§ **WORK REQUIRED**:
Return only that part of the material below which starts with the line containing "9. At the far" and goes on through the line containing "10. Could leftover", restated exactly.

______________________________

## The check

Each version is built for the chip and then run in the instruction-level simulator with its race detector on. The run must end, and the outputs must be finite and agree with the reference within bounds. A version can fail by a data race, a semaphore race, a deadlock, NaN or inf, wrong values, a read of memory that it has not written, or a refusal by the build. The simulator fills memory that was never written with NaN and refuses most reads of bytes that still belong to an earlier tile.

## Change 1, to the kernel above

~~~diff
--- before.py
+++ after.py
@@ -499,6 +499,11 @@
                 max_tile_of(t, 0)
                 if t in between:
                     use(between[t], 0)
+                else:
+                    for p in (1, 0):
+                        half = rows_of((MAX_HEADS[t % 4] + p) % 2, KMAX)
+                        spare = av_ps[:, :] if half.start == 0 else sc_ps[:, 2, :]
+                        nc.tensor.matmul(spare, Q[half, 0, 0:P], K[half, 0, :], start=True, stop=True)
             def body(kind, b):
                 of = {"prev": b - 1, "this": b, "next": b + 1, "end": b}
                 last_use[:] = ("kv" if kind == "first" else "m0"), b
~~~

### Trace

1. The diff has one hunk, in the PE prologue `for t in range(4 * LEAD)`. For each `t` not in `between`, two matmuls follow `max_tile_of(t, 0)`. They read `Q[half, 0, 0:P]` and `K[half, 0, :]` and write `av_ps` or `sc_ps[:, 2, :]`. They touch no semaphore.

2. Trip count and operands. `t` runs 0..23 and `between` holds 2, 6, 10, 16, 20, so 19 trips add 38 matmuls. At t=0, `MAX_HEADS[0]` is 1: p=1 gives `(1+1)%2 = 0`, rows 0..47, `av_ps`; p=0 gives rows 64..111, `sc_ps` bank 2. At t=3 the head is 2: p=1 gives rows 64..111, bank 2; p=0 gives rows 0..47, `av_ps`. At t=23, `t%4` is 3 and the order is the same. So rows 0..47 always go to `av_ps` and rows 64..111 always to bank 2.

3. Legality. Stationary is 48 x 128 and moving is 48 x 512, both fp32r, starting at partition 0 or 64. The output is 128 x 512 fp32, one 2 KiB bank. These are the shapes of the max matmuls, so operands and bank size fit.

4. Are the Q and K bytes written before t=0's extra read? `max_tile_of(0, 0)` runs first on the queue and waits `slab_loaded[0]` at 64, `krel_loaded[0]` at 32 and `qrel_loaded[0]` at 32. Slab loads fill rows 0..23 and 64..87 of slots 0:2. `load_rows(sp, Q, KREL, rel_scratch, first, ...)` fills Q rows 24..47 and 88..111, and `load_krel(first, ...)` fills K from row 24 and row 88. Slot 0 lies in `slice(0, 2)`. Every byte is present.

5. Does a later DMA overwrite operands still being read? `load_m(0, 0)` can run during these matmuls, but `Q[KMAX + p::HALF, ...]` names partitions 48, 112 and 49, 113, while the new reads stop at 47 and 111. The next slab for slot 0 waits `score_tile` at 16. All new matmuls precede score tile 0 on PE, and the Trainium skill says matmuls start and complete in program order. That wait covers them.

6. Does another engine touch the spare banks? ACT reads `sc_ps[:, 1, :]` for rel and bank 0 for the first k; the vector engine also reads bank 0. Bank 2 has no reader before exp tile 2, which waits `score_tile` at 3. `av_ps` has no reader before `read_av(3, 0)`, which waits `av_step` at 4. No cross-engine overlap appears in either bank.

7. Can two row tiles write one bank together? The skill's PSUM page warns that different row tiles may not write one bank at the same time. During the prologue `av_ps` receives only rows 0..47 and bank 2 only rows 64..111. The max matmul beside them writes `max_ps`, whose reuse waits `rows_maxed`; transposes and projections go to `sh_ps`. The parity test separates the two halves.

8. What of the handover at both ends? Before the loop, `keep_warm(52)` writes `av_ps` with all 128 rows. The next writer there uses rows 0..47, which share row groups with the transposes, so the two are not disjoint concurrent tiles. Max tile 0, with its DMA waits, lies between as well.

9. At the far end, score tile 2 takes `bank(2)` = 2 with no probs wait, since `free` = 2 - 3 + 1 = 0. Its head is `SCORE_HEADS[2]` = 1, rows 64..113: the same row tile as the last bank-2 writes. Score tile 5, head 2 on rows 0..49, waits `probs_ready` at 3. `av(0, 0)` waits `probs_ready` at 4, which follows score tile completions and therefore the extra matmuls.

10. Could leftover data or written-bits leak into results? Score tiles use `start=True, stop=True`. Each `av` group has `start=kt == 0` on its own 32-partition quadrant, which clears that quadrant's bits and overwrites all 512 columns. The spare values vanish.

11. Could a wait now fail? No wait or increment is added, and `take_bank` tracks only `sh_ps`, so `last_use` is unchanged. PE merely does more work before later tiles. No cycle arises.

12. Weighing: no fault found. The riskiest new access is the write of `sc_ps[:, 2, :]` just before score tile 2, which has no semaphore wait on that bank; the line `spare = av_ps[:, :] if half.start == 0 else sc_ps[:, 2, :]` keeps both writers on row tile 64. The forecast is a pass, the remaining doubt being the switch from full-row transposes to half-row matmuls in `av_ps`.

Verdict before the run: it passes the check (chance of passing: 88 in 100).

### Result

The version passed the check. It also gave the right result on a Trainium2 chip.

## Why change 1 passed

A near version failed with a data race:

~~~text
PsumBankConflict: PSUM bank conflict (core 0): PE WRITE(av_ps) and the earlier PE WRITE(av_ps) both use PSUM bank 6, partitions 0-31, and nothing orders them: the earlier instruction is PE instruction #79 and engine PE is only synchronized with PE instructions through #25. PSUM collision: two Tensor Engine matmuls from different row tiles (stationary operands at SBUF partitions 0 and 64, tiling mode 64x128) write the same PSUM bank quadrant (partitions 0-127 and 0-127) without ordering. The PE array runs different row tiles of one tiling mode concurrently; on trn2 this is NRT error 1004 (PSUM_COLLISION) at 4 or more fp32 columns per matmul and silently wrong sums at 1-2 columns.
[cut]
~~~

______________________________

§ **TASK ANSWER**:
9. At the far end, score tile 2 takes `bank(2)` = 2 with no probs wait, since `free` = 2 - 3 + 1 = 0. Its head is `SCORE_HEADS[2]` = 1, rows 64..113: the same row tile as the last bank-2 writes. Score tile 5, head 2 on rows 0..49, waits `probs_ready` at 3. `av(0, 0)` waits `probs_ready` at 4, which follows score tile completions and therefore the extra matmuls.

10. Could leftover data or written-bits leak into results? Score tiles use `start=True, stop=True`. Each `av` group has `start=kt == 0` on its own 32-partition quadrant, which clears that quadrant's bits and overwrites all 512 columns. The spare values vanish.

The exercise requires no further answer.